Entretanto, o boom da China na bacia amazônica não prosseguiu. Em média, os investimentos chineses na bacia amazônica diminuíram, tanto em escala quanto em número. O período entre o anúncio inicial dos projetos e sua eventual data de inauguração ou compra também se alongou, com a exceção de dois grandes projetos em 2014: A mina Las Bambas da China Minmetals e a expansão da produção de petróleo da China National Petroleum Corporation (CNPC), ambas no Peru. Outros quatro projetos nunca foram iniciados, graças em parte às preocupações da sociedade de que a nova regulamentação afrouxada não havia levado em conta os riscos socioambientais desses projetos, incluindo a hidrelétrica boliviana Rositas e a hidrovia amazônica do Peru. 

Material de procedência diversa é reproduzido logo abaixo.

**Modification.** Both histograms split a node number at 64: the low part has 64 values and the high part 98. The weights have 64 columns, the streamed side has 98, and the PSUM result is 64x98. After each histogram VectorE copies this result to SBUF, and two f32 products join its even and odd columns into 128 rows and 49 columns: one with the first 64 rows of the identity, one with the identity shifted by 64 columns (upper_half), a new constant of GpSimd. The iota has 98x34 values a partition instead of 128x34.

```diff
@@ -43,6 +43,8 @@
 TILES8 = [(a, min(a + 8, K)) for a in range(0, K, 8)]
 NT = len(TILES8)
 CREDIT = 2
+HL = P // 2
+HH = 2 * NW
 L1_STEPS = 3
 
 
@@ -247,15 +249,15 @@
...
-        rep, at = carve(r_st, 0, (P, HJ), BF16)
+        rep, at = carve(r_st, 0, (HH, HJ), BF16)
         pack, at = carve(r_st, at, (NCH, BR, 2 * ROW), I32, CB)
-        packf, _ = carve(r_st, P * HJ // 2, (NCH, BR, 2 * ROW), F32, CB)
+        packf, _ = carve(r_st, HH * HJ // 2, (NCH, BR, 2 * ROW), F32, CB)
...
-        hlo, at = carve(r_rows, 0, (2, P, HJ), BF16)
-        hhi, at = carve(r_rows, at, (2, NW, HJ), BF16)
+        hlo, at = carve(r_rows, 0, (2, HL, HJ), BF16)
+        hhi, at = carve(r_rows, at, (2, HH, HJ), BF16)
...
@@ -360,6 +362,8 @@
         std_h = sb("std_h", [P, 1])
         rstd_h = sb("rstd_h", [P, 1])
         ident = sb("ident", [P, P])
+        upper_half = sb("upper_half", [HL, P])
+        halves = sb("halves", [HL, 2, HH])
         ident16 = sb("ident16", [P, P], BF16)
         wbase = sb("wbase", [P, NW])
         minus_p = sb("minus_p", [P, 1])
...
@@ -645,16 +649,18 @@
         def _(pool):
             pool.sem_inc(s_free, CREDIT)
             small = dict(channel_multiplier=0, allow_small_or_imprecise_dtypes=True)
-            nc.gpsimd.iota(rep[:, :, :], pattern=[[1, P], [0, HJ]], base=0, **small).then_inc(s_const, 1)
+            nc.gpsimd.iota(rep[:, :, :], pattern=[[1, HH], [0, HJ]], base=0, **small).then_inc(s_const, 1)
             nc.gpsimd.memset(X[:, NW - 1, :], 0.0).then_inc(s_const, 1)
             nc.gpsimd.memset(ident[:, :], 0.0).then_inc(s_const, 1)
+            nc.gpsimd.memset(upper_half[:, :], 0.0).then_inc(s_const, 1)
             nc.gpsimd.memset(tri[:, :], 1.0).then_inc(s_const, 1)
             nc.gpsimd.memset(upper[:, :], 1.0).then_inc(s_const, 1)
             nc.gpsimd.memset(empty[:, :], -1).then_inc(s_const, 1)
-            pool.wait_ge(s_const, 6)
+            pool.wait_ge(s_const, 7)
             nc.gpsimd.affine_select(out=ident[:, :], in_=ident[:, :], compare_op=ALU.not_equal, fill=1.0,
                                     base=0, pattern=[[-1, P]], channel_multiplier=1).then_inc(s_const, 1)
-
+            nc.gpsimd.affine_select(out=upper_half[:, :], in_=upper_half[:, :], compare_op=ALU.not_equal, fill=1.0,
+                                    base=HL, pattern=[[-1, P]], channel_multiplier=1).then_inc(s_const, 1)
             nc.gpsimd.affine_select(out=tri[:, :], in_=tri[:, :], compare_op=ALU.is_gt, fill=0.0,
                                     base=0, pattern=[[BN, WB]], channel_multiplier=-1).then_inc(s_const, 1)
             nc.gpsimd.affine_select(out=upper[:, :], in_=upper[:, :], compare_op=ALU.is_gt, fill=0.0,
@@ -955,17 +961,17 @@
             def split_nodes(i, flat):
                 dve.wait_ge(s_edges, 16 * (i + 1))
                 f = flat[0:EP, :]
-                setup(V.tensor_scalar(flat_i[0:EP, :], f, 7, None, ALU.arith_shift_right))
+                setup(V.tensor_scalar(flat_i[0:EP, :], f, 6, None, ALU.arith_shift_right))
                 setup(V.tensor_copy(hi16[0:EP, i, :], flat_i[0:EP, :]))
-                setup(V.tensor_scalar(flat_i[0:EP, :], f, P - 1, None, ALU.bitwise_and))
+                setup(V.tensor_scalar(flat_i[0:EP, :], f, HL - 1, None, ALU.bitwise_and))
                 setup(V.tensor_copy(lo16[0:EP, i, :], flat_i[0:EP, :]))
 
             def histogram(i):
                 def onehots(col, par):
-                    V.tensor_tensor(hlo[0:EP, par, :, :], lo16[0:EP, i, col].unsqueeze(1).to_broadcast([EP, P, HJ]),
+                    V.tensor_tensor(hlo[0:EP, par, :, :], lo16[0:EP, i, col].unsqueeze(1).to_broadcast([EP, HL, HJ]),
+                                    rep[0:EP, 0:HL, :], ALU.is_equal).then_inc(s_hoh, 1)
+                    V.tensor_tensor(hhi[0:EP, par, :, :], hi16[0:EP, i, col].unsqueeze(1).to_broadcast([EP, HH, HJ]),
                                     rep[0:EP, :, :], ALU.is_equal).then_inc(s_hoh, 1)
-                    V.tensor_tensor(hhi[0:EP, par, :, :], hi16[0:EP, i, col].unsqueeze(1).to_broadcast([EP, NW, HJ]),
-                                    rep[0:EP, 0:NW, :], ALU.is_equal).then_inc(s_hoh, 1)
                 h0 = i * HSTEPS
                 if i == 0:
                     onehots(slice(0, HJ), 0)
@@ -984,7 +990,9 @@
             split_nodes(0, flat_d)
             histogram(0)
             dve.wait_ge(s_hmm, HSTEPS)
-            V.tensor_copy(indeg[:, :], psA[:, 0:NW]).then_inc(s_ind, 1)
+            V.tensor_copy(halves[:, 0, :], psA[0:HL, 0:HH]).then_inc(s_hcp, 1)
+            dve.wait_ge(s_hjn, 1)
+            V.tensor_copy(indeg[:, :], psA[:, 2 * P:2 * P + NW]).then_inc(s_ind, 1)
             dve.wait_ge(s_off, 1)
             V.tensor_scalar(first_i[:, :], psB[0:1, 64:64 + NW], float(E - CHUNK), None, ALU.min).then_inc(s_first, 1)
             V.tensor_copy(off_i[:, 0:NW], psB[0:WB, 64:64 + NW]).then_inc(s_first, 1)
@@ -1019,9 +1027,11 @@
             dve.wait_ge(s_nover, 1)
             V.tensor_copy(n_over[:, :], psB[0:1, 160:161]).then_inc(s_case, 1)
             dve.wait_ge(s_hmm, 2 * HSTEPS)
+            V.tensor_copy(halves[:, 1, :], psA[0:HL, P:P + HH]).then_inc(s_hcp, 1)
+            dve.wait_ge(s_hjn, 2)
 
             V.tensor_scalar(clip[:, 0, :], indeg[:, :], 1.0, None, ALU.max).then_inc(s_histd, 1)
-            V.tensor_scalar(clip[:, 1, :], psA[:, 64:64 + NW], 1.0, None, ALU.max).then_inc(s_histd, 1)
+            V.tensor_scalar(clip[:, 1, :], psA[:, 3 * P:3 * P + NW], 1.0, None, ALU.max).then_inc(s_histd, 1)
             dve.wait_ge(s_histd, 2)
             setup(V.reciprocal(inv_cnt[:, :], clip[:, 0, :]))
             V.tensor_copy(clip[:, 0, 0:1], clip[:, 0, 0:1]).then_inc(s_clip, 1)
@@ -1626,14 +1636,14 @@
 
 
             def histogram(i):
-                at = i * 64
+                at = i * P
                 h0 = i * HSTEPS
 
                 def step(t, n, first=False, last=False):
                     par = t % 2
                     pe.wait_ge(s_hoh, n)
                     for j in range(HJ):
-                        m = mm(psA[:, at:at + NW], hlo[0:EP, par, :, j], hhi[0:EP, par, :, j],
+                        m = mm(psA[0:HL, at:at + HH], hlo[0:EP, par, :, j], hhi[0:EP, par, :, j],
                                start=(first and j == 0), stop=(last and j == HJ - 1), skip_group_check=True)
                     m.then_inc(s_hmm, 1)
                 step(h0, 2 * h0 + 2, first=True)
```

Uma tendência semelhante de queda ocorreu com os riscos e impactos socioambientais dos projetos chineses que avançaram na bacia amazônica. Nossa pesquisa constatou que, à medida que os governos reforçaram suas proteções durante o boom das commodities, os riscos médios diminuíram entre os investimentos chineses na bacia amazônica. Entretanto, projetos de alto risco característicos dos primeiros anos do boom não foram retomados — com exceção de alguns como a produção de petróleo da CNPC no Peru. 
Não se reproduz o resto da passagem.